No pasó un año cuando la vio venir por la esquina. Él llevaba las bolsas de las compras y se paralizó. La frazada pasó a su lado y lo miró como si nada. Fede agarró un fierro de una obra en construcción, por las dudas volviera. La frazada tenía algunas manchas, quizá de cuando anduvo por las alcantarillas, pero no lo atacó, se notaba que andaba preocupada con otras cosas.

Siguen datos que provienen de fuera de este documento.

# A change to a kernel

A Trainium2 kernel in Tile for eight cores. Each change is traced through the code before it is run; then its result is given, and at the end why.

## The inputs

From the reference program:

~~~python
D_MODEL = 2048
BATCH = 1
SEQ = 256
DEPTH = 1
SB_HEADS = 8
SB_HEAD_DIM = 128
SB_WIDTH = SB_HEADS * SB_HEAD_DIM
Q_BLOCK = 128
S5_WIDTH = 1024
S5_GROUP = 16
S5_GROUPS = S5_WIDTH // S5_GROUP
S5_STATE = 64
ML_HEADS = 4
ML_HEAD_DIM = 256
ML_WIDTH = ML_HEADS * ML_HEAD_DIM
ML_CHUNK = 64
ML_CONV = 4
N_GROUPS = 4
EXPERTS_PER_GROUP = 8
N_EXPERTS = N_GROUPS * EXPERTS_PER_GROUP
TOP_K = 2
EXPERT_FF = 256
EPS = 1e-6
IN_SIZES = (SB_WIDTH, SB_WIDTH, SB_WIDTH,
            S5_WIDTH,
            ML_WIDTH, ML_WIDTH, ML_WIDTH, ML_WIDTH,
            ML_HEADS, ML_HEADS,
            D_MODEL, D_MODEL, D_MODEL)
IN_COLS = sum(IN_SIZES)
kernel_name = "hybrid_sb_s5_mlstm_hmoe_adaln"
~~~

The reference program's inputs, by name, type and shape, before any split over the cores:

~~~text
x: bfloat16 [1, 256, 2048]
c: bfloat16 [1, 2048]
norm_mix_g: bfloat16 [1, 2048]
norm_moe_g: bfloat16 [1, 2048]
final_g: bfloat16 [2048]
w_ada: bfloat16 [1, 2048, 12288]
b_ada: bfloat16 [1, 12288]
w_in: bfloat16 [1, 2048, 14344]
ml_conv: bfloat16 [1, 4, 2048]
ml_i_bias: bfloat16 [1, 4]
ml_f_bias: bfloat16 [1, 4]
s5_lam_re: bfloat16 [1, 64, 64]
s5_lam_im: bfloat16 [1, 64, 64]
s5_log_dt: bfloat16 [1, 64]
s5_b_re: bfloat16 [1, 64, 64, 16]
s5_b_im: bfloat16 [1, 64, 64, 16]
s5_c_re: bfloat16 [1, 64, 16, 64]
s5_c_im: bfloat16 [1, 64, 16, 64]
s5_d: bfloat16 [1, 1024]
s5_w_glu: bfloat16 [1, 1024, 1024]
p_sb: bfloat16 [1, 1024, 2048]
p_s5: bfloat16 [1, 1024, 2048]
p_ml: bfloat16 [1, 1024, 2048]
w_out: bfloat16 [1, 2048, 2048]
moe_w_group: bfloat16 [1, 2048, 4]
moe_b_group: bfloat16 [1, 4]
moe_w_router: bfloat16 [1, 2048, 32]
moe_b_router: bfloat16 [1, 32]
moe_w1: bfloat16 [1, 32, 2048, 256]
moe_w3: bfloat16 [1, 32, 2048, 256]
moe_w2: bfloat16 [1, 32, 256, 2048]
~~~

Ese verano, en un ascenso lento de la montaña rusa, Fede llegó a lo más alto y la vio detrás de unos árboles cercanos. La frazada lo amenazó con un gesto. Se veía muy pequeña desde tan alto pero sintió miedo igual. Cuando terminó la vuelta y se bajó, no dijo nada, temblaba. Esa tarde no se quedó solo ni un rato.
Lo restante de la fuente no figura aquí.